Problem to work on -> Would you reproduce exactly the lines below from the one holding "-558,11 +561,11 @@" through the one holding "upper[:, :], rhs, start=True, stop=True)", inclusive, and no others?

Stored data:

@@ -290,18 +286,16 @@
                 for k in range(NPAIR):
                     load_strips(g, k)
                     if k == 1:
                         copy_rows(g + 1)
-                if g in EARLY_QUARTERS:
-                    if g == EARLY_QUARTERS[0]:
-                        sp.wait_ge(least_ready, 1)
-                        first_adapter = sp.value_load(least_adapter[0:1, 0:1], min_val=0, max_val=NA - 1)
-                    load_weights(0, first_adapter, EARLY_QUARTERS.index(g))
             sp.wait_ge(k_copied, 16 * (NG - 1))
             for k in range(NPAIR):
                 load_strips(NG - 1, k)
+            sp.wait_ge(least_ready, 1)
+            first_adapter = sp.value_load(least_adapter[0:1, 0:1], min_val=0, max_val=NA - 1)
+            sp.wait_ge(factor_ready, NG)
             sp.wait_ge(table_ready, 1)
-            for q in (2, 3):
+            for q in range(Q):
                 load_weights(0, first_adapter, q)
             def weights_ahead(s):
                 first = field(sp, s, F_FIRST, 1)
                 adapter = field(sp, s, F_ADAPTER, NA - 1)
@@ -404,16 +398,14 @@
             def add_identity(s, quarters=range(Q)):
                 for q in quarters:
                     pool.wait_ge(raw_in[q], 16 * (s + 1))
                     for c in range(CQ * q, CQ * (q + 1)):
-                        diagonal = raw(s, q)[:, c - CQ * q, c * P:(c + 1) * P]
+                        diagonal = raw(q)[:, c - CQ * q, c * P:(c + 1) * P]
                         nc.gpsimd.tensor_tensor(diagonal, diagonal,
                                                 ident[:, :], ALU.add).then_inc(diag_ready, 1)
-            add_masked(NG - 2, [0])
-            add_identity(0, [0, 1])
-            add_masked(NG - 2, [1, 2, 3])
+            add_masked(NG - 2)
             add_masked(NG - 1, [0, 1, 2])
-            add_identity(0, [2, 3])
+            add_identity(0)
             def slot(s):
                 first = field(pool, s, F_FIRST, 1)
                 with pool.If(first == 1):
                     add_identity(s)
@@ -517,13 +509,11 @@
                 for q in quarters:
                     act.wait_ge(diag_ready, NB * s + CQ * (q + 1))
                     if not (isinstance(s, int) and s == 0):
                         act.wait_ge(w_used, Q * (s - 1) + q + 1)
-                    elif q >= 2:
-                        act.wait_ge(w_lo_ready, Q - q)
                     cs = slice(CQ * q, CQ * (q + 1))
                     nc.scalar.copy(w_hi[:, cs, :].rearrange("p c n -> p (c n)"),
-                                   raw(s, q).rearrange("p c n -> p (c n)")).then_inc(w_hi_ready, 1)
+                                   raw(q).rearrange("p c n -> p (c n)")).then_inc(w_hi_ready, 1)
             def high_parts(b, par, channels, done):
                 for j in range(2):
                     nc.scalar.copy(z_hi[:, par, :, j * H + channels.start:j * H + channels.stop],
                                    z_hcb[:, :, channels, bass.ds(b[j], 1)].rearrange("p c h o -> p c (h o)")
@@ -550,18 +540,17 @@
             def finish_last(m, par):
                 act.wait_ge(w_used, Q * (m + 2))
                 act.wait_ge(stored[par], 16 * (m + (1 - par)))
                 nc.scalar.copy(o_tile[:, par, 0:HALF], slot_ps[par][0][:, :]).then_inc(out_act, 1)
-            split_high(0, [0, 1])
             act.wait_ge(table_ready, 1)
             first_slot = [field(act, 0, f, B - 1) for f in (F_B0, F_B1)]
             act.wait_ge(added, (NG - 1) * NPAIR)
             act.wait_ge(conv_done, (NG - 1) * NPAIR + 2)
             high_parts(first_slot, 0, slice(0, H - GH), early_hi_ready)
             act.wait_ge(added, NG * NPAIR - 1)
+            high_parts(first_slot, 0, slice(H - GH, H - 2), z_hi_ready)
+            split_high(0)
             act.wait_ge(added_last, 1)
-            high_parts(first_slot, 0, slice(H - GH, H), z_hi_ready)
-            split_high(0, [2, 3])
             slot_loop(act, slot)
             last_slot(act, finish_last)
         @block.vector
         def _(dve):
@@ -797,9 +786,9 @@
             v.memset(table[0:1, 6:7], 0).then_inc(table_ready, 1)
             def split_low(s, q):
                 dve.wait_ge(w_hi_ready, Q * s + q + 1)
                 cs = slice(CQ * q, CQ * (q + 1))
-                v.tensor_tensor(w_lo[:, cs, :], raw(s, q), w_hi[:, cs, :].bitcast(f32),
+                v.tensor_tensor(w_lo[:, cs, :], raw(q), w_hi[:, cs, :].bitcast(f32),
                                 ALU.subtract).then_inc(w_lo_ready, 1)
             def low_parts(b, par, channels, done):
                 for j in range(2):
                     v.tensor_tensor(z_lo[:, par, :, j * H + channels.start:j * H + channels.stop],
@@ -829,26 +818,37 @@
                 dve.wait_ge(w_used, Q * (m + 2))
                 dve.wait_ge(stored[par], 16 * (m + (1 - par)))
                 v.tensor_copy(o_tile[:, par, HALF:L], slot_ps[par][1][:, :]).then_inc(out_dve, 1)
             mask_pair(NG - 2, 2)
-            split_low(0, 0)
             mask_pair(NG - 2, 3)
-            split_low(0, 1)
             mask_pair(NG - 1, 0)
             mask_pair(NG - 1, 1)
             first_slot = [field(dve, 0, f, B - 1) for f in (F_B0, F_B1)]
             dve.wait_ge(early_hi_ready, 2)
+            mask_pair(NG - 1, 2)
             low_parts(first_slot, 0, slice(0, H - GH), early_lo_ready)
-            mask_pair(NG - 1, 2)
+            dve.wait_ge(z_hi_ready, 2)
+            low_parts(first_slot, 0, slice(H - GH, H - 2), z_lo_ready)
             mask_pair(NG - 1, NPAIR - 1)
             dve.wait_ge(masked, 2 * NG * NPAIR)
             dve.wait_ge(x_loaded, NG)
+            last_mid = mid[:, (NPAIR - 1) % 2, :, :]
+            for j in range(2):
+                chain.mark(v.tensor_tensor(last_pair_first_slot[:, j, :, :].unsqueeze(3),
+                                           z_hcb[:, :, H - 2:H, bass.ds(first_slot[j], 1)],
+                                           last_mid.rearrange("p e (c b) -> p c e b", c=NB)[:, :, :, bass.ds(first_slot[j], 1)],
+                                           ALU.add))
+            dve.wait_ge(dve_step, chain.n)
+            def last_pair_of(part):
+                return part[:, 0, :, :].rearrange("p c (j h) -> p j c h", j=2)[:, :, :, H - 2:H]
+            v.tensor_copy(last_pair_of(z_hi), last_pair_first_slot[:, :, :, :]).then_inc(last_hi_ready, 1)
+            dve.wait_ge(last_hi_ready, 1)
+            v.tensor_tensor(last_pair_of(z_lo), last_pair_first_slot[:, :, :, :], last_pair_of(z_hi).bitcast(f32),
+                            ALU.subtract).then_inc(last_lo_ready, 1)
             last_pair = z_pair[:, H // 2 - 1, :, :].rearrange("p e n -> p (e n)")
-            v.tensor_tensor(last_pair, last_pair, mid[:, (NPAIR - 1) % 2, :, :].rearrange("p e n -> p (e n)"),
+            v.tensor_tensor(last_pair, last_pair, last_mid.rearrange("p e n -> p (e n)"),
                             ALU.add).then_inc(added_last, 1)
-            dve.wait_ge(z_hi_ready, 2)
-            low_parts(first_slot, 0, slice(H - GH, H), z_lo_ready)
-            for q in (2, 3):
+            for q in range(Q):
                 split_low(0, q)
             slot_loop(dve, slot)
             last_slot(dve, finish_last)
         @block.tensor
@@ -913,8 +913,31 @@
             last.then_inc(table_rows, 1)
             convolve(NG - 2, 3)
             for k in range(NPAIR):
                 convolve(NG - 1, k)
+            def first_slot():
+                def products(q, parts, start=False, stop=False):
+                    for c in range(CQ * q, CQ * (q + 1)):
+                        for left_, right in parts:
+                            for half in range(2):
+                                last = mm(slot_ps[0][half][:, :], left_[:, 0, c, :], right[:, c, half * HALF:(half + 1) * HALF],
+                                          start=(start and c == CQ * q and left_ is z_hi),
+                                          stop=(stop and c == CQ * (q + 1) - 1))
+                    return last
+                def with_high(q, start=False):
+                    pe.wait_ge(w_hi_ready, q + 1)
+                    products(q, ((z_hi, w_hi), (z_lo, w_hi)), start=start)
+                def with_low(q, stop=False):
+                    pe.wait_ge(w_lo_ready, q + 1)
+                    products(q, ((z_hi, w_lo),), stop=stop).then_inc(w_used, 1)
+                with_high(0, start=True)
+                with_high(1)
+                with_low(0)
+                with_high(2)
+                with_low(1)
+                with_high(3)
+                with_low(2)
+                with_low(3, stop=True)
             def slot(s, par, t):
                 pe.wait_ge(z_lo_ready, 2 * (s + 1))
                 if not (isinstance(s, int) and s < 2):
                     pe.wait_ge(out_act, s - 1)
* * *
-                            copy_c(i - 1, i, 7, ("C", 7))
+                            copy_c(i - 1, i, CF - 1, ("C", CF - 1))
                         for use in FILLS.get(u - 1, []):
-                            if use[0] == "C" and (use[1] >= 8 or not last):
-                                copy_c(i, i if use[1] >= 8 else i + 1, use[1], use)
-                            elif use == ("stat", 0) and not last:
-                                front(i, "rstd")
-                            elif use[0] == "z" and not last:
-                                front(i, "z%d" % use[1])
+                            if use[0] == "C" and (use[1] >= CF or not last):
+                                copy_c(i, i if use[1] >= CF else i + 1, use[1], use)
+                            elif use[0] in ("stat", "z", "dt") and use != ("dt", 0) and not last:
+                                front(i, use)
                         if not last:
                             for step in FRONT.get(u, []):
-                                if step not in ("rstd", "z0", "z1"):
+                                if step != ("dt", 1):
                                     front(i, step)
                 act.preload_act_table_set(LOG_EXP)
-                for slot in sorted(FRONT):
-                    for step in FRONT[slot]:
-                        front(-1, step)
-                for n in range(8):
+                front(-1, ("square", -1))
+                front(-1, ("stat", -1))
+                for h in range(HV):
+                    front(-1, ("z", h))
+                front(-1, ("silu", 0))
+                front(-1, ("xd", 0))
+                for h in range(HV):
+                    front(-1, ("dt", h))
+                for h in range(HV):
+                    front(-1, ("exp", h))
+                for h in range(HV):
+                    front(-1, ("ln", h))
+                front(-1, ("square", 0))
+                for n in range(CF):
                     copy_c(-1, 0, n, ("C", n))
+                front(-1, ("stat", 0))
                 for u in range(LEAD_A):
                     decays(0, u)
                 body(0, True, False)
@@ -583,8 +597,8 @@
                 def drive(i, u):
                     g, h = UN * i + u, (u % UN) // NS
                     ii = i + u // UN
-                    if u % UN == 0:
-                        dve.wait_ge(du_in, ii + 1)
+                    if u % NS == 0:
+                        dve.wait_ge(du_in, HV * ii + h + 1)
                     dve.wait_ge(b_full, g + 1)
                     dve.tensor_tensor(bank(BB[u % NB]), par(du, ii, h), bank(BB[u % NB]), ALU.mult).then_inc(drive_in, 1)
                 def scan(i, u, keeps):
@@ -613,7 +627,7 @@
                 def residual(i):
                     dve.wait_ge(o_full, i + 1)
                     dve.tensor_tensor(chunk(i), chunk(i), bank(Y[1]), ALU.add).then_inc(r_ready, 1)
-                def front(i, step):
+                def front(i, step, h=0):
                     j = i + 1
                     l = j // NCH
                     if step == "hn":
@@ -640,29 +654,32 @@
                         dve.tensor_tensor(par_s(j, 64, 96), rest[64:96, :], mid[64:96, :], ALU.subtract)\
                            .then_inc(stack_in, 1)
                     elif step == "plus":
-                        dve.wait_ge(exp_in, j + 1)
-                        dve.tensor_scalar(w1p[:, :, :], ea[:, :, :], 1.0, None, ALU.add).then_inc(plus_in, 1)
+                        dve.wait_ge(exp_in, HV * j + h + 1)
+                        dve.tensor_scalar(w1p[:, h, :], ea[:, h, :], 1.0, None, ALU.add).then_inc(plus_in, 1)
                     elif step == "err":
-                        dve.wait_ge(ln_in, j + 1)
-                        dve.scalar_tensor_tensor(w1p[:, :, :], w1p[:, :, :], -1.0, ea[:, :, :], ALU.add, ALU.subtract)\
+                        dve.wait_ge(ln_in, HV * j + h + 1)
...
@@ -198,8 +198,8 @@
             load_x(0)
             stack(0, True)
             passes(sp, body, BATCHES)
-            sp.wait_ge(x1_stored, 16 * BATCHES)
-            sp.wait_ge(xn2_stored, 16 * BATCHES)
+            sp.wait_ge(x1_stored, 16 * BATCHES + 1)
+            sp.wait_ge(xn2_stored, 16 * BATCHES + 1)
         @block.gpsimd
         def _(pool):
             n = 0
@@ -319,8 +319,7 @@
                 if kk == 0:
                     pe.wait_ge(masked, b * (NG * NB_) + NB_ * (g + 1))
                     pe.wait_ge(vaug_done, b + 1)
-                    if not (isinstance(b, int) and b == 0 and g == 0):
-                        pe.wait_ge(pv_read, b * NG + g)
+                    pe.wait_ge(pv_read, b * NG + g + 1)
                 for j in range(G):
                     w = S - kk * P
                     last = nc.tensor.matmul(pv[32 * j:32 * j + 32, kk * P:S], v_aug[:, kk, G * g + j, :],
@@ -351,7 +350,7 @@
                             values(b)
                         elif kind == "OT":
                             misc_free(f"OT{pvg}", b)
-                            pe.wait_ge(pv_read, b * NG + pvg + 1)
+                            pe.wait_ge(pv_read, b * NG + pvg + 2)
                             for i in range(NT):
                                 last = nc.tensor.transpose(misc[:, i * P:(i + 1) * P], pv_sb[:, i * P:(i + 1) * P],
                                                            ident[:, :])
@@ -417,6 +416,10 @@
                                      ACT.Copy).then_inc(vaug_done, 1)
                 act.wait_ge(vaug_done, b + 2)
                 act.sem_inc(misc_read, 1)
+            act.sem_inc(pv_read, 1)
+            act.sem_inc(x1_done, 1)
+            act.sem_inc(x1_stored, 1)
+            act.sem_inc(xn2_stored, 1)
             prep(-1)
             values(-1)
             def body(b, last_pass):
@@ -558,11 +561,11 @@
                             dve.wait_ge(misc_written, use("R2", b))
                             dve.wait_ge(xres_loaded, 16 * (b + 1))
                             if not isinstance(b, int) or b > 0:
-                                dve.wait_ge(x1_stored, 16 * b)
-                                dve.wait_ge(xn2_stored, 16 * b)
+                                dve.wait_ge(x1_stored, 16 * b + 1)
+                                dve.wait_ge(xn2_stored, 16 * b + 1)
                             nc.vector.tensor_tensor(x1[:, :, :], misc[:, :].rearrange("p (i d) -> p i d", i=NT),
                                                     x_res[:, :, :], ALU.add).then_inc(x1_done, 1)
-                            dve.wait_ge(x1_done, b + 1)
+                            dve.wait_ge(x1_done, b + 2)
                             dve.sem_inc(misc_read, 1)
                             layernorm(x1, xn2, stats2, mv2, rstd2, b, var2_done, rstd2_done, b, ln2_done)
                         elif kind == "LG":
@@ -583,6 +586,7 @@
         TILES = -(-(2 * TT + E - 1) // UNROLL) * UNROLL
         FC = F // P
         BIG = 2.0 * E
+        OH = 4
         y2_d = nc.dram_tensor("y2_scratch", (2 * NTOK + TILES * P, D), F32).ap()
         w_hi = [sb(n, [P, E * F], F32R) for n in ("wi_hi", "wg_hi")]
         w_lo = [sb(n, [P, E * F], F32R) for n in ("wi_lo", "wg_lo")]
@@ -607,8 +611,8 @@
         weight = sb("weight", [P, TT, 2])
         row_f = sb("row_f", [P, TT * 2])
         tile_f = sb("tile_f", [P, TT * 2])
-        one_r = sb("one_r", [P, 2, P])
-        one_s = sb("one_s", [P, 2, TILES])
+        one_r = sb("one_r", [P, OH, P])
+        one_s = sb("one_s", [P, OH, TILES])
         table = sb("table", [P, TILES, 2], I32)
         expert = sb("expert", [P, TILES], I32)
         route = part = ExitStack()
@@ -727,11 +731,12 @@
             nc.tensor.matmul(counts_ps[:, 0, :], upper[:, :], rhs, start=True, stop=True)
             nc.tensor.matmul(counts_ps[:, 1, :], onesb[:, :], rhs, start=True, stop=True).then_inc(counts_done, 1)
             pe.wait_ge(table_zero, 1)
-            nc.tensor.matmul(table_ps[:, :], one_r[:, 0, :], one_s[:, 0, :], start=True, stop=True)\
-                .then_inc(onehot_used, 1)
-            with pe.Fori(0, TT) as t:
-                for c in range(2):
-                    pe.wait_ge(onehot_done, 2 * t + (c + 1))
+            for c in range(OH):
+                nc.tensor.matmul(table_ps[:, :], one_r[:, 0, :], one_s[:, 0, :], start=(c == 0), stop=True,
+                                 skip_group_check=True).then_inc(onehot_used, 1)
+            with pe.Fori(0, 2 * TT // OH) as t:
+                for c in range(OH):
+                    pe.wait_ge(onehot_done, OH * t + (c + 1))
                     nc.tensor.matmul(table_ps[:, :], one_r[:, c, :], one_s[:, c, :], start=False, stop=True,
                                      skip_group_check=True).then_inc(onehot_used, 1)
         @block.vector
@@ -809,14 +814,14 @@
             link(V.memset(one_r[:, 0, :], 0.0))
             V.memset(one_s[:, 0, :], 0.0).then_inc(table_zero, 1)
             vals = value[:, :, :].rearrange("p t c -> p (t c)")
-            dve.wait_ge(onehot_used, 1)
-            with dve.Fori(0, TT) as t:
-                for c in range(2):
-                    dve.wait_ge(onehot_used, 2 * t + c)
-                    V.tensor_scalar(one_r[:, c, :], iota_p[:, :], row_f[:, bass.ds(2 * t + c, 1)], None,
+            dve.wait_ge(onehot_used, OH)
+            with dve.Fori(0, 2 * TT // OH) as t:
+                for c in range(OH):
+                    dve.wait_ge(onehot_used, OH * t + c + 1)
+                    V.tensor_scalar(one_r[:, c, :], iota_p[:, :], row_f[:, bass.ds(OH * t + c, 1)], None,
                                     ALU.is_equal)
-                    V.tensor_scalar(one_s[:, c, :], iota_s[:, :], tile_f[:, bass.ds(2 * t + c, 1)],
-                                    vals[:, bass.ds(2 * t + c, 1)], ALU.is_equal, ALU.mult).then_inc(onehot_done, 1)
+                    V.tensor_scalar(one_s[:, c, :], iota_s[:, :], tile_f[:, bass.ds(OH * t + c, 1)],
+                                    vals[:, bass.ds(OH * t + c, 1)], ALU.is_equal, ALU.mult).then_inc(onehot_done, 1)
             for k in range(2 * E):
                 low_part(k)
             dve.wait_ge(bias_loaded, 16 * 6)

Response to this exercise ->
@@ -558,11 +561,11 @@
                             dve.wait_ge(misc_written, use("R2", b))
                             dve.wait_ge(xres_loaded, 16 * (b + 1))
                             if not isinstance(b, int) or b > 0:
-                                dve.wait_ge(x1_stored, 16 * b)
-                                dve.wait_ge(xn2_stored, 16 * b)
+                                dve.wait_ge(x1_stored, 16 * b + 1)
+                                dve.wait_ge(xn2_stored, 16 * b + 1)
                             nc.vector.tensor_tensor(x1[:, :, :], misc[:, :].rearrange("p (i d) -> p i d", i=NT),
                                                     x_res[:, :, :], ALU.add).then_inc(x1_done, 1)
-                            dve.wait_ge(x1_done, b + 1)
+                            dve.wait_ge(x1_done, b + 2)
                             dve.sem_inc(misc_read, 1)
                             layernorm(x1, xn2, stats2, mv2, rstd2, b, var2_done, rstd2_done, b, ln2_done)
                         elif kind == "LG":
@@ -583,6 +586,7 @@
         TILES = -(-(2 * TT + E - 1) // UNROLL) * UNROLL
         FC = F // P
         BIG = 2.0 * E
+        OH = 4
         y2_d = nc.dram_tensor("y2_scratch", (2 * NTOK + TILES * P, D), F32).ap()
         w_hi = [sb(n, [P, E * F], F32R) for n in ("wi_hi", "wg_hi")]
         w_lo = [sb(n, [P, E * F], F32R) for n in ("wi_lo", "wg_lo")]
@@ -607,8 +611,8 @@
         weight = sb("weight", [P, TT, 2])
         row_f = sb("row_f", [P, TT * 2])
         tile_f = sb("tile_f", [P, TT * 2])
-        one_r = sb("one_r", [P, 2, P])
-        one_s = sb("one_s", [P, 2, TILES])
+        one_r = sb("one_r", [P, OH, P])
+        one_s = sb("one_s", [P, OH, TILES])
         table = sb("table", [P, TILES, 2], I32)
         expert = sb("expert", [P, TILES], I32)
         route = part = ExitStack()
@@ -727,11 +731,12 @@
             nc.tensor.matmul(counts_ps[:, 0, :], upper[:, :], rhs, start=True, stop=True)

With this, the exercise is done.